_About this exercise_.
Your answer should be the lines below from the one holding "g = 0: n = 0, bank" through the one holding "g = 3: n = 3, bank", copied exactly and with nothing else.

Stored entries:
━━━━━━━━━━━━━━━━━━━━━━━━━━━━━━
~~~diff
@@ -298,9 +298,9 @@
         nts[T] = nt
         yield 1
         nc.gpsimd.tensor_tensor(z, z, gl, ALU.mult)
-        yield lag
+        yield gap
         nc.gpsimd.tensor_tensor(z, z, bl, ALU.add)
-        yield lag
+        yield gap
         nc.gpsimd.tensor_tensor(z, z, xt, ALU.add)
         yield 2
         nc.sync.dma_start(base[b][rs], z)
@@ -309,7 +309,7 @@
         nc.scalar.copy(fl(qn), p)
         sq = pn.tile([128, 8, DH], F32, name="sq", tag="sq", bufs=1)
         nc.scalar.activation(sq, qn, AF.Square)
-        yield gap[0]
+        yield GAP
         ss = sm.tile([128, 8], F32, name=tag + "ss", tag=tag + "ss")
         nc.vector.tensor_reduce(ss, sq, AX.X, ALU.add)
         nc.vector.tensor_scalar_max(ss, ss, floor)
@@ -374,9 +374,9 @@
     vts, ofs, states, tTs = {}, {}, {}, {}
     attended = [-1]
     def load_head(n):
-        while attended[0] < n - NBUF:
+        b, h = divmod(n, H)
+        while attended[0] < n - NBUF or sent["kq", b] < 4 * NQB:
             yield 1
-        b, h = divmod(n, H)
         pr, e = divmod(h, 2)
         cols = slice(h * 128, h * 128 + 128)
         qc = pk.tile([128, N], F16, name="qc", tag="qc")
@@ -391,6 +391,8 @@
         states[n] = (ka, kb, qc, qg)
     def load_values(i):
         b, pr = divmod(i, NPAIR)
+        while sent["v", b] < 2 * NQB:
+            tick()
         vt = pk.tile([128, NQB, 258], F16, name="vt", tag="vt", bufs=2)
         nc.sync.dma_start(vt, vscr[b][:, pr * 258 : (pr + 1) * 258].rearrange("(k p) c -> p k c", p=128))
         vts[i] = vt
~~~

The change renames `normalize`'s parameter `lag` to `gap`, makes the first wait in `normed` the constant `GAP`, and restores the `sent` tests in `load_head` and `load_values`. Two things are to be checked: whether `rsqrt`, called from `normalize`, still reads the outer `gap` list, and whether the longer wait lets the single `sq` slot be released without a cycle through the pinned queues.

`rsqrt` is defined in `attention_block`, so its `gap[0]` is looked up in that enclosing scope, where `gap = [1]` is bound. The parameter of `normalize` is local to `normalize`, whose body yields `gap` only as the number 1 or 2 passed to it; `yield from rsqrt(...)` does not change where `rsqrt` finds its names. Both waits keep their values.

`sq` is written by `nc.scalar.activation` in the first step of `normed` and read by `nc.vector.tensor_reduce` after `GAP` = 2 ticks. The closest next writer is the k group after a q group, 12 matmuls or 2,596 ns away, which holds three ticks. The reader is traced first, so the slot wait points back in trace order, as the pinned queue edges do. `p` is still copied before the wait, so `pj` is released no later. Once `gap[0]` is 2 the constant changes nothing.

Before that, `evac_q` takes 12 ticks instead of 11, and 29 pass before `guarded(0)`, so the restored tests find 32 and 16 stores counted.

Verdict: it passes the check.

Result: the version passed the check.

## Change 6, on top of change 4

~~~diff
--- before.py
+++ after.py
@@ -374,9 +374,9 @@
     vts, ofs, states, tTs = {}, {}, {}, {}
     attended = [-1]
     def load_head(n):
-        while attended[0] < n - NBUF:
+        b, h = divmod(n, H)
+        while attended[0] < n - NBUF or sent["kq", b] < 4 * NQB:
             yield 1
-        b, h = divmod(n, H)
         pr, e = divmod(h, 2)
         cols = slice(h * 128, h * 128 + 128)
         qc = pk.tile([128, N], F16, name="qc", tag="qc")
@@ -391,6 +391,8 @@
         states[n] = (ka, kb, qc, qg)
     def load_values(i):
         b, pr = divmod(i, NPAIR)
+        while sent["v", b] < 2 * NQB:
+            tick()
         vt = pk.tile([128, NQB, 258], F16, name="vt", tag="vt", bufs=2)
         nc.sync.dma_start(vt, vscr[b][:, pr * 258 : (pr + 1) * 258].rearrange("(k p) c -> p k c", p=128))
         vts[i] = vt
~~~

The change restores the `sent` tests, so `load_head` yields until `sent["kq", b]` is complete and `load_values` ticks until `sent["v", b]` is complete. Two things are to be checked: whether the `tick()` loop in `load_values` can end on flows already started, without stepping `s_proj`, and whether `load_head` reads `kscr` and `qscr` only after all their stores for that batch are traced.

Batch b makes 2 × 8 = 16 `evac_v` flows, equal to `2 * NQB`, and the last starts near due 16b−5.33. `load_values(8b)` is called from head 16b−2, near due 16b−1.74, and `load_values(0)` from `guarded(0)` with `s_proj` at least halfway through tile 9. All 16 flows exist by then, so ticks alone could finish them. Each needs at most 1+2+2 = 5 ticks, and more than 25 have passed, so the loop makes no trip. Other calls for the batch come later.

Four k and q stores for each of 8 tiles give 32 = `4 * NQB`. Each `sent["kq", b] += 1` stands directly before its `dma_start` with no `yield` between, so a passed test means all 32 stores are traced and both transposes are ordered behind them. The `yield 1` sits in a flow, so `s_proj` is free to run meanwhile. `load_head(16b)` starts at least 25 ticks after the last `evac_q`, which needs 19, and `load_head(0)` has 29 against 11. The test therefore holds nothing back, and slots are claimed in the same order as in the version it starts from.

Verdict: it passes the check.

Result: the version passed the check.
━━━━━━━━━━━━━━━━━━━━━━━━━━━━━━
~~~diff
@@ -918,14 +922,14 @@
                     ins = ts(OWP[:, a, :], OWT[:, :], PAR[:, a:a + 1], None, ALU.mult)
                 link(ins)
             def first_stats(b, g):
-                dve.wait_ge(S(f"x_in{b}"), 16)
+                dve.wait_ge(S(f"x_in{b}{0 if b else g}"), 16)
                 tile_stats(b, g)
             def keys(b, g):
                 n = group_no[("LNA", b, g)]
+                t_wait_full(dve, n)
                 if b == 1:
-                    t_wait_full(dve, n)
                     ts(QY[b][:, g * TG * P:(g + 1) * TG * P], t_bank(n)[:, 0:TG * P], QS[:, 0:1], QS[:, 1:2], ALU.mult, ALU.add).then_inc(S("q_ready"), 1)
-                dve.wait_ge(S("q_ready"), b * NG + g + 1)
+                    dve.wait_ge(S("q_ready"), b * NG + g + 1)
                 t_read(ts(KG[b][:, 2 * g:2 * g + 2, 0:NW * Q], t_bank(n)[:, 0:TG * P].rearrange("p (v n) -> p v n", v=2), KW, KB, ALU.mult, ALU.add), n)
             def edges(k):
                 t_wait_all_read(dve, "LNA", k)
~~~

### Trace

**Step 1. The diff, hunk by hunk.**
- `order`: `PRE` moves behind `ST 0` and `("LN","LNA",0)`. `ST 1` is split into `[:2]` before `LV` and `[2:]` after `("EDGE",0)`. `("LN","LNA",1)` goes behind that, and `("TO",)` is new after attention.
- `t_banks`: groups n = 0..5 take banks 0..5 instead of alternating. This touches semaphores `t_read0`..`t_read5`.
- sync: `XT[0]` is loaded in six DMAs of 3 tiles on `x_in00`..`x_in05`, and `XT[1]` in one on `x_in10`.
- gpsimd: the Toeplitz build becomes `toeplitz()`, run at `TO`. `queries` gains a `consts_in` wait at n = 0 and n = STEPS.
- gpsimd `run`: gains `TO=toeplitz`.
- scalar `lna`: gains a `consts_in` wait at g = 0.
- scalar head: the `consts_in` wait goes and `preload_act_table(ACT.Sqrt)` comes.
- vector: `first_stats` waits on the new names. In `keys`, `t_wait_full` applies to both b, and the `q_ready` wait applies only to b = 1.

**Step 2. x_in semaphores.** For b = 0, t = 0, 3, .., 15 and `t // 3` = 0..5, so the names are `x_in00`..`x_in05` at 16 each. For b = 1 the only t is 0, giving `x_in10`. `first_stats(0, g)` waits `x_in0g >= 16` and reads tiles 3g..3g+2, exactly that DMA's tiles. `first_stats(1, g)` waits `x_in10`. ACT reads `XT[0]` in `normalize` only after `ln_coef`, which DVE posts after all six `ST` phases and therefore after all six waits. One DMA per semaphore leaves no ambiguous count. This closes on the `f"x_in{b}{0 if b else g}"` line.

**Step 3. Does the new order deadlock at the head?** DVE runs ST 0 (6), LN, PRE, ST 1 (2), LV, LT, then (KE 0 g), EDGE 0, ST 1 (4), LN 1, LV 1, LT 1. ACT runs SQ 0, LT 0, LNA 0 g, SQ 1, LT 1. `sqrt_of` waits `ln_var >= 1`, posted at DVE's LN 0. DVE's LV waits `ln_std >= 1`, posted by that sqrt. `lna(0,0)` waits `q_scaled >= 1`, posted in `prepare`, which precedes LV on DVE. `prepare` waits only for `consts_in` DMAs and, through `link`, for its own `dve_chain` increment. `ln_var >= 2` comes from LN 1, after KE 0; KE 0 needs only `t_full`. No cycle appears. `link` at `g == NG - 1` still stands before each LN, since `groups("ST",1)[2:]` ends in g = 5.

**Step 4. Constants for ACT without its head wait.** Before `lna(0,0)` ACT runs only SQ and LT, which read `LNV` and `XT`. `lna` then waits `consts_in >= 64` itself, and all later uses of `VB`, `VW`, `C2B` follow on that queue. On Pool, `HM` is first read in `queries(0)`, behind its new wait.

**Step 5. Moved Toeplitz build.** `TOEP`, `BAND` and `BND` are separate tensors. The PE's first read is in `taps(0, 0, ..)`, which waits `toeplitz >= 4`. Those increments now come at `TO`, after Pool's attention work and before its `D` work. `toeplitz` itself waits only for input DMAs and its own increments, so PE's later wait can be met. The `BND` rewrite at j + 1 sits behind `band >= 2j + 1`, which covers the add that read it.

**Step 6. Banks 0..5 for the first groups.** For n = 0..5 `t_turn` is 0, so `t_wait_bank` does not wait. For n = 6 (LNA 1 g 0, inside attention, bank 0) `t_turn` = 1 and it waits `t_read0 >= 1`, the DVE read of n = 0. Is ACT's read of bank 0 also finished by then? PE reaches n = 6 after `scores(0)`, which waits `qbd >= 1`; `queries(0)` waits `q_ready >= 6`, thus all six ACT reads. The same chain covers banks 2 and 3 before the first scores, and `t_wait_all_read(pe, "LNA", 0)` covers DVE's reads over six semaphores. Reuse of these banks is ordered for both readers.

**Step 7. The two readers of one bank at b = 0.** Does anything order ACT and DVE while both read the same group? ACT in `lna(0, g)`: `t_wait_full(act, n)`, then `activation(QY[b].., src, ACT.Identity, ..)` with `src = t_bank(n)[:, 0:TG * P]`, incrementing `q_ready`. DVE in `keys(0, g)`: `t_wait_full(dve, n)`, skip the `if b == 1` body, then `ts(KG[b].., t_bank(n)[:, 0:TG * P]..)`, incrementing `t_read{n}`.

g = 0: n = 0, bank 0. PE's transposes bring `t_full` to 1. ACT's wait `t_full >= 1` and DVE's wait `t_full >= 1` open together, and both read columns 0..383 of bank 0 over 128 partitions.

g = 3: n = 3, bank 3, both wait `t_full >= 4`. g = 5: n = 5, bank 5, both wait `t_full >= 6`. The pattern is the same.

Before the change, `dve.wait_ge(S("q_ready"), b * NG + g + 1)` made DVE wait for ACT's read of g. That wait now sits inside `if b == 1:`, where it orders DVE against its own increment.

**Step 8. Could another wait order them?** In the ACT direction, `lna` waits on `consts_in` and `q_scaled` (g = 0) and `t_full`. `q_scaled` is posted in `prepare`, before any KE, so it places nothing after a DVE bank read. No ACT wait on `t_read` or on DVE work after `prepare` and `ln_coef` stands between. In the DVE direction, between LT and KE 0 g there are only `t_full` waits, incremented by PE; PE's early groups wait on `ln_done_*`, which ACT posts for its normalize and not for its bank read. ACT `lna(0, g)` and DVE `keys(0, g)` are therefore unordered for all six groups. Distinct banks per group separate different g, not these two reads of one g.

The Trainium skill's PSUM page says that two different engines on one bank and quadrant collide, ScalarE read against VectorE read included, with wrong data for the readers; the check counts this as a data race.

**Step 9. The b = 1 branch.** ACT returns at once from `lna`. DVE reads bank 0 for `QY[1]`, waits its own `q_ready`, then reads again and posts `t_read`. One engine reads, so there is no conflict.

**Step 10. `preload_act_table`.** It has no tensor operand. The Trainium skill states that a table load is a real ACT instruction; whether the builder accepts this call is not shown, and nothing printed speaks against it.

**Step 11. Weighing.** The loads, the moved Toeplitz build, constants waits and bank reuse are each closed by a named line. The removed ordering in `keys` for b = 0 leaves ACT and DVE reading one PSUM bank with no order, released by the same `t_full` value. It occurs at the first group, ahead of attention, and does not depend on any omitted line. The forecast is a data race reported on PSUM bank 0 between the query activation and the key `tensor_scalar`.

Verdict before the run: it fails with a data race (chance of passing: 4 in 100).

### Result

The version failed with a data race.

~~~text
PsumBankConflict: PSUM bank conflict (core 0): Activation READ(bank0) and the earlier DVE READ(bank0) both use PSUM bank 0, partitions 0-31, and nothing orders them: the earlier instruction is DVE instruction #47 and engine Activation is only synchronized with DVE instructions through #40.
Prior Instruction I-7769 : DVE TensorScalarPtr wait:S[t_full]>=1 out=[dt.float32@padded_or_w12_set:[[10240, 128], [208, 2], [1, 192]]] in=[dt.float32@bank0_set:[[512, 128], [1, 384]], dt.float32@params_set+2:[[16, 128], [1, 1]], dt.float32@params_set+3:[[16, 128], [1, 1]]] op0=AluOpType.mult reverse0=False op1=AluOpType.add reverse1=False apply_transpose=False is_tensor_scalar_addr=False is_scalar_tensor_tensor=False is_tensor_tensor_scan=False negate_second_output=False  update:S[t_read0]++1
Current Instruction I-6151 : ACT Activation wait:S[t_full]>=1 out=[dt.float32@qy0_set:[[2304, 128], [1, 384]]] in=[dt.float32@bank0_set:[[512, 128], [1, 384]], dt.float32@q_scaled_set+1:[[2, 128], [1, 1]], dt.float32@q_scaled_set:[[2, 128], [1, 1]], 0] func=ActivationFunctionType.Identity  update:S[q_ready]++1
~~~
━━━━━━━━━━━━━━━━━━━━━━━━━━━━━━
_Result_.
g = 0: n = 0, bank 0. PE's transposes bring `t_full` to 1. ACT's wait `t_full >= 1` and DVE's wait `t_full >= 1` open together, and both read columns 0..383 of bank 0 over 128 partitions.

g = 3: n = 3, bank 3, both wait `t_full >= 4`. g = 5: n = 5, bank 5, both wait `t_full >= 6`. The pattern is the same.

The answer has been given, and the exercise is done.